§ Task goal: Look through the data below. Pick out the lines holding the string "mean".

§ Data extracts:

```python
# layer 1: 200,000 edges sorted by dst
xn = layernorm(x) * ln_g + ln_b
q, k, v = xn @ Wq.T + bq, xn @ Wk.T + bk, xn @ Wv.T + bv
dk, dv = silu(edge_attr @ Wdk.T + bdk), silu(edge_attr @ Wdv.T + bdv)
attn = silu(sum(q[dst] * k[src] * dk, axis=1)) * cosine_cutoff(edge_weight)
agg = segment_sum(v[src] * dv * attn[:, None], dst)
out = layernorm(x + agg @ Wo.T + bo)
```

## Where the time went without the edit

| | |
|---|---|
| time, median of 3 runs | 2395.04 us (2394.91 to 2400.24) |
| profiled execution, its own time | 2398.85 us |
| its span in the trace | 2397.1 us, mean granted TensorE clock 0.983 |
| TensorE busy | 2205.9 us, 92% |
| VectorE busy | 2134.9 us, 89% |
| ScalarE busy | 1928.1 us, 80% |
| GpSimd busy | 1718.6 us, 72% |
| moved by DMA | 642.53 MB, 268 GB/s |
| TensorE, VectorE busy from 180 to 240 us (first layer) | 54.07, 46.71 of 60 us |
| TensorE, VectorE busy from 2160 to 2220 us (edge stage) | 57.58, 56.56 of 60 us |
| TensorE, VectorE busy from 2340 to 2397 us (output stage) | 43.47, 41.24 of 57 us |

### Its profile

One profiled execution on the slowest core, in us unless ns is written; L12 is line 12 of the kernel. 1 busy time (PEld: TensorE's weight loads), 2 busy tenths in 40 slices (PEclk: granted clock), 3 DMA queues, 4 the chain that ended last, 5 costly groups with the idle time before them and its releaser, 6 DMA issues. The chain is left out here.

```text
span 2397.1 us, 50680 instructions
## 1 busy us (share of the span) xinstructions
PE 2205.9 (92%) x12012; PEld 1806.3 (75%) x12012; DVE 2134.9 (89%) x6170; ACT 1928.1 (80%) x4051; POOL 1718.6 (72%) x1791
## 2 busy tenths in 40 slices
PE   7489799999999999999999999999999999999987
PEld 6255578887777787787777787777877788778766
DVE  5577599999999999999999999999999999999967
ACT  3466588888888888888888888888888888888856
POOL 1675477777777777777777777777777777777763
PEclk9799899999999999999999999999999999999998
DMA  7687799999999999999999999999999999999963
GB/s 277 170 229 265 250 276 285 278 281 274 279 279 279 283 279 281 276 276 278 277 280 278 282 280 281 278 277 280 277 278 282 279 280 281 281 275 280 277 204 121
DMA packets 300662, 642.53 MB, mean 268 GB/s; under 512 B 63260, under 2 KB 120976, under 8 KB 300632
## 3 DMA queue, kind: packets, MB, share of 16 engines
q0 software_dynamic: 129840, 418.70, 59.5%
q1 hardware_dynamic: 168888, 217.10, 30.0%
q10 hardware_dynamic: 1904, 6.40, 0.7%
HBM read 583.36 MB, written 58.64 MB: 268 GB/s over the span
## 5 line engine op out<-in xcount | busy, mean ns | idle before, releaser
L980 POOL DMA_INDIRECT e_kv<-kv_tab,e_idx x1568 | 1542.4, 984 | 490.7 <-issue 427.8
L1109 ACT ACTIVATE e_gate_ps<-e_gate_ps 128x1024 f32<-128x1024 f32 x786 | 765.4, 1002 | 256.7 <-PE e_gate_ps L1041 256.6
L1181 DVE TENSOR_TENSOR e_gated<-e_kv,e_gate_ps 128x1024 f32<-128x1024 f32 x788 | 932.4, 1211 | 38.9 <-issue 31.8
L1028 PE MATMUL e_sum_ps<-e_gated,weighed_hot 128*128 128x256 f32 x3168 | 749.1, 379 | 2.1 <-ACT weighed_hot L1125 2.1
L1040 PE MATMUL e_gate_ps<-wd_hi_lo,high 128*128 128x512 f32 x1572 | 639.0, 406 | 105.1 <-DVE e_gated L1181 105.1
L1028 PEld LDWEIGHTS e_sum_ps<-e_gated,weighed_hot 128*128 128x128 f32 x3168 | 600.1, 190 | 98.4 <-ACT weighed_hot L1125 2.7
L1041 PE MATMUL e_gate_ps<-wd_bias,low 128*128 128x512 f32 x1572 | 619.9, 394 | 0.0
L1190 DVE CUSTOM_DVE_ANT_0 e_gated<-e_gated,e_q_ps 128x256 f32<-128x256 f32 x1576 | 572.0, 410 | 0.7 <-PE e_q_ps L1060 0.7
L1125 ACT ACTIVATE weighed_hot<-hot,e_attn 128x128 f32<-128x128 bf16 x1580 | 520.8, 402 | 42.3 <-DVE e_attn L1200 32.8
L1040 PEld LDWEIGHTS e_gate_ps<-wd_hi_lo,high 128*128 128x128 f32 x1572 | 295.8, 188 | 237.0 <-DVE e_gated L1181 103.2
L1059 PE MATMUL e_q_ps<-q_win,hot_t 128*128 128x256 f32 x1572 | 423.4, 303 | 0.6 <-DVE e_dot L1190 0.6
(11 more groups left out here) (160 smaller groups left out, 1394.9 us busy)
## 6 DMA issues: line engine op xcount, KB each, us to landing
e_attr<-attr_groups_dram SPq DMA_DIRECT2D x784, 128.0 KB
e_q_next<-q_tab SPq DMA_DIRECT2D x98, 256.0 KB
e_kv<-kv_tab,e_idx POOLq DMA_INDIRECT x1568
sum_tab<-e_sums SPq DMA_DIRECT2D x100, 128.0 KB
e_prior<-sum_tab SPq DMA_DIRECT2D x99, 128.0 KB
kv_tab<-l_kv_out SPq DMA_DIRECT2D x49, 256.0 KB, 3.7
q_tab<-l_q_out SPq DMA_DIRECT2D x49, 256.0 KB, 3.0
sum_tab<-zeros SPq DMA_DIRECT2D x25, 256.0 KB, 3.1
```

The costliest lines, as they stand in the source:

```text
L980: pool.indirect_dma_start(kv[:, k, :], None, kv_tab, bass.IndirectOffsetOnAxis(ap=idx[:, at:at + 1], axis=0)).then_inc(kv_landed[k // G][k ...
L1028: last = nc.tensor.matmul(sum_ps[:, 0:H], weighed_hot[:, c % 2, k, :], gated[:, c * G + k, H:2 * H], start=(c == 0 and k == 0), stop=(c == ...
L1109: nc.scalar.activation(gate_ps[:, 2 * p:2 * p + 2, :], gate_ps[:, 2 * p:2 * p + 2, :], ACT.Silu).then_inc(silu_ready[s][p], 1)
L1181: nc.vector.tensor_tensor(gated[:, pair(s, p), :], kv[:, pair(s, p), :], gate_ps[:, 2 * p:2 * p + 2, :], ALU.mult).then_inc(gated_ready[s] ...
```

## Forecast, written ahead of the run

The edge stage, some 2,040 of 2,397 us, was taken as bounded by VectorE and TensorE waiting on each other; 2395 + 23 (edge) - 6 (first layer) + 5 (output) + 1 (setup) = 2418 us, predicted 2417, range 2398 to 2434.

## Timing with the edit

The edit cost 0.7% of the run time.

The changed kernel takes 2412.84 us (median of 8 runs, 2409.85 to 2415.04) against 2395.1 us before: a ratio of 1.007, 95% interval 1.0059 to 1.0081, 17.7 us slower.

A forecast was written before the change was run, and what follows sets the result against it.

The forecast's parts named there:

§ Your solution:
| its span in the trace | 2397.1 us, mean granted TensorE clock 0.983 |
DMA packets 300662, 642.53 MB, mean 268 GB/s; under 512 B 63260, under 2 KB 120976, under 8 KB 300632
## 5 line engine op out<-in xcount | busy, mean ns | idle before, releaser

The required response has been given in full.